Prompt Engineering¶
Prompt engineering is the practice of structuring inputs to large language models in ways that reliably produce better, more useful outputs. Learning these patterns makes you more effective than someone who prompts intuitively.
How LLMs Work¶
Large language models generate output token by token (roughly word by word). The process:
- The model receives your input (the prompt)
- It predicts the most likely next token based on that input plus everything generated so far
- That token is appended, and the process repeats
- This continues until the model predicts a "stop" token or hits a length limit
Key implications:
- Models are trained on massive text datasets — they have broad knowledge but no live awareness
- The same prompt can produce different outputs on different runs — this variability is a feature, not a bug. Different runs can yield different styles, voices, and approaches
- How you structure your prompt shapes what the model treats as relevant context at each generation step
Why Prompt Structure Matters¶
With the right structure, prompts unlock powerful capabilities that intuitive prompting misses. Think of a prompt as giving form to your ideas through the model — the clearer and more specific the form, the more useful the output.

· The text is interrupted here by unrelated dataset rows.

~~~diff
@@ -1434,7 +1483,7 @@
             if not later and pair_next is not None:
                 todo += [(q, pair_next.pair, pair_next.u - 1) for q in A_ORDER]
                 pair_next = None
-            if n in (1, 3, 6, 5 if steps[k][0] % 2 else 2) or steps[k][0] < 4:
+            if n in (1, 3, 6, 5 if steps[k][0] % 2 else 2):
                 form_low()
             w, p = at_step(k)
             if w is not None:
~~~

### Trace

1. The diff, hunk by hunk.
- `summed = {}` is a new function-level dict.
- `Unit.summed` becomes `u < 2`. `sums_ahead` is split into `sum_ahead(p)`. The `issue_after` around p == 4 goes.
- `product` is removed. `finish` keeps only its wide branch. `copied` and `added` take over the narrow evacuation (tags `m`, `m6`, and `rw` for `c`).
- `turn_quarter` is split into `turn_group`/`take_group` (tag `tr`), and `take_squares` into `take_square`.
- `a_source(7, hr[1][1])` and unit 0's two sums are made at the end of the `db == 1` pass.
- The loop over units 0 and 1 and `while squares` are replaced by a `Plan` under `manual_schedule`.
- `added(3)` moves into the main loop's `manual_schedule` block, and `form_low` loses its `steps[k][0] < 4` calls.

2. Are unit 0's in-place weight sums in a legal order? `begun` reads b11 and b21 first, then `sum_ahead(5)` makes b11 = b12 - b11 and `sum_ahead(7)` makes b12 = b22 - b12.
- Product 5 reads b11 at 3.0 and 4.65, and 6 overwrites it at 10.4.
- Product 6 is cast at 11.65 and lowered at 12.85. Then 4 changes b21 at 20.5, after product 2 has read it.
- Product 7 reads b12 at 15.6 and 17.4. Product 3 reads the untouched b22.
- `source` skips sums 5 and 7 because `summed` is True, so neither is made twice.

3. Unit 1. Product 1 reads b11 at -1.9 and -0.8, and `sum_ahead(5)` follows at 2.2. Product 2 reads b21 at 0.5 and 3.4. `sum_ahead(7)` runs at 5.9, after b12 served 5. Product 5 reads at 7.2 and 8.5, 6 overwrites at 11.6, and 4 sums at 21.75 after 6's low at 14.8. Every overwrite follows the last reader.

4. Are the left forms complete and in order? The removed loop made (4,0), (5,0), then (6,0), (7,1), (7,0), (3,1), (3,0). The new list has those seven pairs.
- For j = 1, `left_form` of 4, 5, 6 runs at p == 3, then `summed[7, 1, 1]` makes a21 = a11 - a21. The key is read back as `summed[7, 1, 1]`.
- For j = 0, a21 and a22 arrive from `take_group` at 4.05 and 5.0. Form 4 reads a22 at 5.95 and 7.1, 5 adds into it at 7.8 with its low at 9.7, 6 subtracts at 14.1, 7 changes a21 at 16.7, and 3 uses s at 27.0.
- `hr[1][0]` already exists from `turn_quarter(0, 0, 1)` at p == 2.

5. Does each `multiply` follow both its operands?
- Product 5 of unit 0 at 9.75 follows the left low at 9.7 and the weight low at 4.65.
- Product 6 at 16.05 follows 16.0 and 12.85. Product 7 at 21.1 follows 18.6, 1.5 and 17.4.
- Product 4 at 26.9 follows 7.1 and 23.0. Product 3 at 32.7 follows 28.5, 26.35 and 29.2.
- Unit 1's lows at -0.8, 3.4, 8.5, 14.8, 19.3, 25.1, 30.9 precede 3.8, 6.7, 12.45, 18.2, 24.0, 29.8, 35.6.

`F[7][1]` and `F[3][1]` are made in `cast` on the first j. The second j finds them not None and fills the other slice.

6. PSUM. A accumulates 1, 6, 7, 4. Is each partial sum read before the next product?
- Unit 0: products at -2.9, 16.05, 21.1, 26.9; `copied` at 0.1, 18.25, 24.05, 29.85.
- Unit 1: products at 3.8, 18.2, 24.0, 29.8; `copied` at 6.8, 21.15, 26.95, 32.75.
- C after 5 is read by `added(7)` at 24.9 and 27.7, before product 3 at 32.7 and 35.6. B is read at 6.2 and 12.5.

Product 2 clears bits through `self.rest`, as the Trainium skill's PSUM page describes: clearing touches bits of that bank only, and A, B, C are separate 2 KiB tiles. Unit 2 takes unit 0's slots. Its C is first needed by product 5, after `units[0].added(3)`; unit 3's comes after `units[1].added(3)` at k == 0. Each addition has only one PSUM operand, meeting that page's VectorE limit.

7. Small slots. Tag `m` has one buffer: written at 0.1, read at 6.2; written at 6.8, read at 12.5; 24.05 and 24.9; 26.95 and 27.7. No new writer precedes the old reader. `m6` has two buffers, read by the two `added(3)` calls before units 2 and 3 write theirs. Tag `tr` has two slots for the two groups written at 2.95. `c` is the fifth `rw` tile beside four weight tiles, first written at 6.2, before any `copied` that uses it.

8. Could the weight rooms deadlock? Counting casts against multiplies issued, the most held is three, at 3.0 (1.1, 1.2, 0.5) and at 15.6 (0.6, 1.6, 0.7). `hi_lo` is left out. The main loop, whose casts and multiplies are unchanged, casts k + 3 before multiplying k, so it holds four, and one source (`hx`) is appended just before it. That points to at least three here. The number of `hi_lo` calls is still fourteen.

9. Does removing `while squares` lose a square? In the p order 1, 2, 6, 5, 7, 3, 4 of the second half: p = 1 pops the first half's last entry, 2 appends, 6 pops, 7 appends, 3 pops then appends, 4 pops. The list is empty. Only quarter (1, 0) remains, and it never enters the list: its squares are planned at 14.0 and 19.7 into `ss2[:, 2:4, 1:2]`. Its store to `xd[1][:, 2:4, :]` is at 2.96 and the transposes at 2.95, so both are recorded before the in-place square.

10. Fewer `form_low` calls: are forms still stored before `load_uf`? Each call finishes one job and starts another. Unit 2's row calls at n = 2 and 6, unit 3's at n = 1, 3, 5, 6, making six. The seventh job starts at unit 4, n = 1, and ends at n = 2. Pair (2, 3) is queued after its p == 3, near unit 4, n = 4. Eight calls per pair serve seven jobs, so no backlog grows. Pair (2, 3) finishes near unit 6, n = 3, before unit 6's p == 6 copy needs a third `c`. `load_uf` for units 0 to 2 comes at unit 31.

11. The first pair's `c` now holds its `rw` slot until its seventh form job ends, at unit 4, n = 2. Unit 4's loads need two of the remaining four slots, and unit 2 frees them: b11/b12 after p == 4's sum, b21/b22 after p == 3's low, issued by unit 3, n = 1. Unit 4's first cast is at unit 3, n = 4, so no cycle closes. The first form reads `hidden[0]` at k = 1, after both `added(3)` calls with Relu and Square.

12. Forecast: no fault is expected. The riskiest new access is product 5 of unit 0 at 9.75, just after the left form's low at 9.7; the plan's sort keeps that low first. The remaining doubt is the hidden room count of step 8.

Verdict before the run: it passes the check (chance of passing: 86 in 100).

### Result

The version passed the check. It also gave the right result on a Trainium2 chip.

Learning prompt patterns lets you:
- Get more consistent, high-quality results
- Control tone, format, and depth
- Chain prompts together for complex workflows
- Reduce back-and-forth iteration
Core Prompt Patterns¶
1. Persona Pattern¶
Ask the model to adopt a specific identity or role. This unlocks specialized knowledge, tone, and perspective that a generic response won't have.
"I want you to act as a senior software engineer with 10 years of experience reviewing my code. Be direct about weaknesses."
"Act as Albert Einstein and explain quantum mechanics to a 10-year-old."
"You are a seasoned hiring manager with 20 years of experience reviewing job applications."
When to use it: When you need expert-level framing, a specific voice, or domain-specific judgment.
2. Context + Constraint Pattern¶
Give the model context about who you are, what you already know, and constrain the output format. This prevents over-explanation and focuses the response.
"I'm a junior developer learning Java. Explain interfaces to me using a real-world analogy. Keep it under 200 words."
Key elements: - Who you are (background, skill level) - What you need (the actual request) - Output constraints (length, format, tone)
3. Step-by-Step Decomposition¶
Ask the model to break work into explicit steps. This forces the model to reason through the problem sequentially rather than jumping to a summary answer.
"Walk me through how to set up a Spring Boot project step by step. Include what to install, the file structure, and a working Hello World endpoint."
When to use it: Tutorials, how-to guides, debugging walkthroughs, planning tasks.
4. Feynman Technique Prompts¶
Named after physicist Richard Feynman's learning method: if you can't explain it simply, you don't understand it. Use these prompts to extract clear, simple explanations from the model.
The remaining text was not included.